***** DATASET RECORDS

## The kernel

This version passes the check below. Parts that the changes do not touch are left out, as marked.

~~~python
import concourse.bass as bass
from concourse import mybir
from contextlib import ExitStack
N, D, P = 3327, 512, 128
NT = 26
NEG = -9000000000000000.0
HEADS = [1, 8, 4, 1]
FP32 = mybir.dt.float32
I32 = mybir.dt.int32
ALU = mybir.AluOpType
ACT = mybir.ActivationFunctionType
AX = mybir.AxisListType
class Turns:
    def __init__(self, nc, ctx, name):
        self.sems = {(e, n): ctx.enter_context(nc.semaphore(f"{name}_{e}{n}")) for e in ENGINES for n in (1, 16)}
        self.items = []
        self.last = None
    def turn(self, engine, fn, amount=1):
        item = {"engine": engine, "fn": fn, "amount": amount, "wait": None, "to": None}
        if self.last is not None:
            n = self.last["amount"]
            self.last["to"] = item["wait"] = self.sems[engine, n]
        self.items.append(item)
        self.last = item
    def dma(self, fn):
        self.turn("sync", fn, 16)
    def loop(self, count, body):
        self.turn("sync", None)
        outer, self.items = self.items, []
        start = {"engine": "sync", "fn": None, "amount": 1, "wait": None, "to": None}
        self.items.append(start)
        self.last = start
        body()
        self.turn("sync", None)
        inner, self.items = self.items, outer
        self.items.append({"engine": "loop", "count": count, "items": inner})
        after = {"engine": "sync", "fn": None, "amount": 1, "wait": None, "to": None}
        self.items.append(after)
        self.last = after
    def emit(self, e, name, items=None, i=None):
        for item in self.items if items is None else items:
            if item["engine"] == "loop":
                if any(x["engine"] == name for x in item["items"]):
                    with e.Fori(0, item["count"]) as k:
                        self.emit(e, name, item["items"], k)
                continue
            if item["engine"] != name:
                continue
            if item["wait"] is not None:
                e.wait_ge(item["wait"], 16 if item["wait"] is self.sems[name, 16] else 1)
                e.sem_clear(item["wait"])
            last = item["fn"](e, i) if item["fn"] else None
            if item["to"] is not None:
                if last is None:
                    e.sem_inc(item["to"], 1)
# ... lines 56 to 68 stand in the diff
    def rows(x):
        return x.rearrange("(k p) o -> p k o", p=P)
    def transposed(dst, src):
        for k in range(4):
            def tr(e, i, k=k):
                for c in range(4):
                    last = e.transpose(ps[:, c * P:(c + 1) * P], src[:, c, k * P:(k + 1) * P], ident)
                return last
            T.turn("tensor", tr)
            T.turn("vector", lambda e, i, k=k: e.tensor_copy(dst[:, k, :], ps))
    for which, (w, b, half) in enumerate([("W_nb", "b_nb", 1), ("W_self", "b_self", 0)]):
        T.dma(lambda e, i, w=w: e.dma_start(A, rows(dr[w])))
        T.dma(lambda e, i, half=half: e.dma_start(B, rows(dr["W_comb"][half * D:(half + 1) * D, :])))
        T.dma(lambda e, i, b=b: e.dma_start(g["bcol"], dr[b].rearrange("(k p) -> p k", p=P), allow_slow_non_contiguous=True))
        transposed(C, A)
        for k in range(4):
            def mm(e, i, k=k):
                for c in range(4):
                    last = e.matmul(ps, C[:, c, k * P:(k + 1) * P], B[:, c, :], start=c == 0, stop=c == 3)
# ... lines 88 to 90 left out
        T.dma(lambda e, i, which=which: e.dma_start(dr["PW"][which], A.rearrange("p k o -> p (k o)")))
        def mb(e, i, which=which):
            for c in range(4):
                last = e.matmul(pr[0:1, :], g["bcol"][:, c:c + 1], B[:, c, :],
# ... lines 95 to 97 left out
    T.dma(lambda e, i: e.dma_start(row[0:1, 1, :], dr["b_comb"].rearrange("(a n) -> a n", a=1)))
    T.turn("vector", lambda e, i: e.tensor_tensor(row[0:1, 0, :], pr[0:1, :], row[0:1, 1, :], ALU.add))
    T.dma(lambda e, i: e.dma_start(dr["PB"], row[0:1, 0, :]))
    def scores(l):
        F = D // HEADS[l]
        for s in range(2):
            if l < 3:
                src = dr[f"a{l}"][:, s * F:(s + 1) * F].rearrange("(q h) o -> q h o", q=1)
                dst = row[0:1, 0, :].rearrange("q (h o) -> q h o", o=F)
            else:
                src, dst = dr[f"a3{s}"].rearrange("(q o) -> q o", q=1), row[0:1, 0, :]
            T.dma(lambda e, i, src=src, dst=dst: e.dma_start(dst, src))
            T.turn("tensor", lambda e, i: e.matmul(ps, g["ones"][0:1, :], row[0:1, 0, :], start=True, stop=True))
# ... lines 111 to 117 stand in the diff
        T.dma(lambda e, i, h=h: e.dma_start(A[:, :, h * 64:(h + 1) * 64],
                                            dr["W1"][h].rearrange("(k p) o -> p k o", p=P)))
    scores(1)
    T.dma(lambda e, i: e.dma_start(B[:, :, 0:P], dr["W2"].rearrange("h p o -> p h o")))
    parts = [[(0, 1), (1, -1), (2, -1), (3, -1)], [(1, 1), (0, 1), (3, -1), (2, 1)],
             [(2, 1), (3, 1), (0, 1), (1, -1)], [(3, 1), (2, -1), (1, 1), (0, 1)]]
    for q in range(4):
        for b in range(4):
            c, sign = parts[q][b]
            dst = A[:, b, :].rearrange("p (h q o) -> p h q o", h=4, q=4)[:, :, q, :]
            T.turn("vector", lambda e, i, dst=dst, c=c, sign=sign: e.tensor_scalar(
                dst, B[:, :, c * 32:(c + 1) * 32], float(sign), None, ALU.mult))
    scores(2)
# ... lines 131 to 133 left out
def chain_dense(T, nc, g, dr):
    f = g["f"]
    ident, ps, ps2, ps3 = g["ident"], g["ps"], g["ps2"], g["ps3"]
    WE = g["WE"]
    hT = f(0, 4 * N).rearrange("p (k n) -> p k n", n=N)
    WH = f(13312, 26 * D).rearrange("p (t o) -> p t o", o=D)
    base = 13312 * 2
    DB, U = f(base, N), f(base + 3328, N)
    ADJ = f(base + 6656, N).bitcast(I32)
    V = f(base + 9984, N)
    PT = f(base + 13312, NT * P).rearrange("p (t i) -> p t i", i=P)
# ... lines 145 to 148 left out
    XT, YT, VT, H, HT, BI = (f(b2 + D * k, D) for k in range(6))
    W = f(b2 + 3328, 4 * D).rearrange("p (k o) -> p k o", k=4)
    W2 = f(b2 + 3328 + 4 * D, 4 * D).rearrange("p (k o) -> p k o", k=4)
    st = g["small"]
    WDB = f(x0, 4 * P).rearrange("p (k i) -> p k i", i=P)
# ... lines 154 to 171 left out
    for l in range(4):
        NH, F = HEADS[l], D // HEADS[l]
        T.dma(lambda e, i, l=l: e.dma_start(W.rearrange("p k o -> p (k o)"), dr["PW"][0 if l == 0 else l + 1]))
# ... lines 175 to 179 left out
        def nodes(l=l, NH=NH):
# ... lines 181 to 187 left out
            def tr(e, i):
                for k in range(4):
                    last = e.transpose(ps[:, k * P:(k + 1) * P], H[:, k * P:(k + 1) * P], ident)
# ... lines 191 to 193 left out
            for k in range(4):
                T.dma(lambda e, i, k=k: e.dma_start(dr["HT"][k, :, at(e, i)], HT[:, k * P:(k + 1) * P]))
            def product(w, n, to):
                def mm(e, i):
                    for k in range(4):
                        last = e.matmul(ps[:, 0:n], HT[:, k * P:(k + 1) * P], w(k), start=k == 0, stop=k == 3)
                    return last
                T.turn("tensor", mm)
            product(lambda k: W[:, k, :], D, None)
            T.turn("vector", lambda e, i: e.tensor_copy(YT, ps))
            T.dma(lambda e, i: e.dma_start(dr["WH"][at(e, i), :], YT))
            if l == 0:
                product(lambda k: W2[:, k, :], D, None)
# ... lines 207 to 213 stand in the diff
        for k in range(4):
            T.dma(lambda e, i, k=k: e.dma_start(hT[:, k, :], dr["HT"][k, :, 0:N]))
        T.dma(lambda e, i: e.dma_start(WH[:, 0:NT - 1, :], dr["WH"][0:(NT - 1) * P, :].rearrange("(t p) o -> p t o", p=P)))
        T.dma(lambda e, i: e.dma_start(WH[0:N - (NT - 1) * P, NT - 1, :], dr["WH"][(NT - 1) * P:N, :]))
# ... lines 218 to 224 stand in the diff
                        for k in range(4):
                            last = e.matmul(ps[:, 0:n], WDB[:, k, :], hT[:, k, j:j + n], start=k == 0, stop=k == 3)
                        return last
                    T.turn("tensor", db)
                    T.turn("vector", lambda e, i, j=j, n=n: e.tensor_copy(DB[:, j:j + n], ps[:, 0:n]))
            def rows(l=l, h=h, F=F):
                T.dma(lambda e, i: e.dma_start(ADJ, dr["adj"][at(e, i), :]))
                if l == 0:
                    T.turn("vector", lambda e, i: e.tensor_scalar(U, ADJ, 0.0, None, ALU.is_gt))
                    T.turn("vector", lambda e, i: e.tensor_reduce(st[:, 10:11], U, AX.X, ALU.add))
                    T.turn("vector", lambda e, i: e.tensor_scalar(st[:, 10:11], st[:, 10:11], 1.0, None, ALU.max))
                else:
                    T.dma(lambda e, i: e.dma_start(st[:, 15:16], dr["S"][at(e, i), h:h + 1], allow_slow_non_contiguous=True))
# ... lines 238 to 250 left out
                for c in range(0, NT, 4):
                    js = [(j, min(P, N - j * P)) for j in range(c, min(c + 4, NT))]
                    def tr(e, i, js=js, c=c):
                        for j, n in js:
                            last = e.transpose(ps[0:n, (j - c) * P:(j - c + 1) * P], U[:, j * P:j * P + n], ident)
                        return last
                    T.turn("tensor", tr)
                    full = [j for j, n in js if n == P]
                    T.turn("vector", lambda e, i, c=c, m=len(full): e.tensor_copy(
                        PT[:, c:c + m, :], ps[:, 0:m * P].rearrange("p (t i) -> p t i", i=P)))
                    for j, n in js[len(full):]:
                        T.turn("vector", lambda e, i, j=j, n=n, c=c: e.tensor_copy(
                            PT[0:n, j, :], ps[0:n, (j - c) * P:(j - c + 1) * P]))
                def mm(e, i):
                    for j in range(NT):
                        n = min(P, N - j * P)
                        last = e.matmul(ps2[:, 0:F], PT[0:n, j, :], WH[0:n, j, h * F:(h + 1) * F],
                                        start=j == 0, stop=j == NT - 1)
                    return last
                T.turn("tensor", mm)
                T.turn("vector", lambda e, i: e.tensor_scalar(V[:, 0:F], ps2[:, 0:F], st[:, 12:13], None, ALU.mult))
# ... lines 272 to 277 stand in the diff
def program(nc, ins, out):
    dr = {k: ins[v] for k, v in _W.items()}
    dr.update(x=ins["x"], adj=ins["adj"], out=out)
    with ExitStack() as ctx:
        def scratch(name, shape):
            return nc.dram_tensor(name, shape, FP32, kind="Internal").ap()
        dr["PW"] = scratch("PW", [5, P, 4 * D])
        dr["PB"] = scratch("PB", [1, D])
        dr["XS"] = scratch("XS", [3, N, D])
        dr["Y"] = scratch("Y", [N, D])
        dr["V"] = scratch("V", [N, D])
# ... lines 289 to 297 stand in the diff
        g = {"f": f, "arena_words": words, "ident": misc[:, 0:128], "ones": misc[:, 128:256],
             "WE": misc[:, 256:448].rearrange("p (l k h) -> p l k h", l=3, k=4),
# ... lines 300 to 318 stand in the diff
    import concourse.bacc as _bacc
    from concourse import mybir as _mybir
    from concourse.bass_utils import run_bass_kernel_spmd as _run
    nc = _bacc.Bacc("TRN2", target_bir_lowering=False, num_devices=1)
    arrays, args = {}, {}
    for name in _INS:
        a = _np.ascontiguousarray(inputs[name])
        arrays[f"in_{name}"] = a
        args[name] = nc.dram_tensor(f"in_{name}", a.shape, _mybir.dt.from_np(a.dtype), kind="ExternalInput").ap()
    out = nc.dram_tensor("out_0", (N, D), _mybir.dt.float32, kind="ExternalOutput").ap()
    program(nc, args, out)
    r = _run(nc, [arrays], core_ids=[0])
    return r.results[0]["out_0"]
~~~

**********

* [YOUR GOAL]: Repeat the entries verbatim through the line with "NEG = -9000000000000000.0".

* [RESULT]:
## The kernel

This version passes the check below. Parts that the changes do not touch are left out, as marked.

~~~python
import concourse.bass as bass
from concourse import mybir
from contextlib import ExitStack
N, D, P = 3327, 512, 128
NT = 26
NEG = -9000000000000000.0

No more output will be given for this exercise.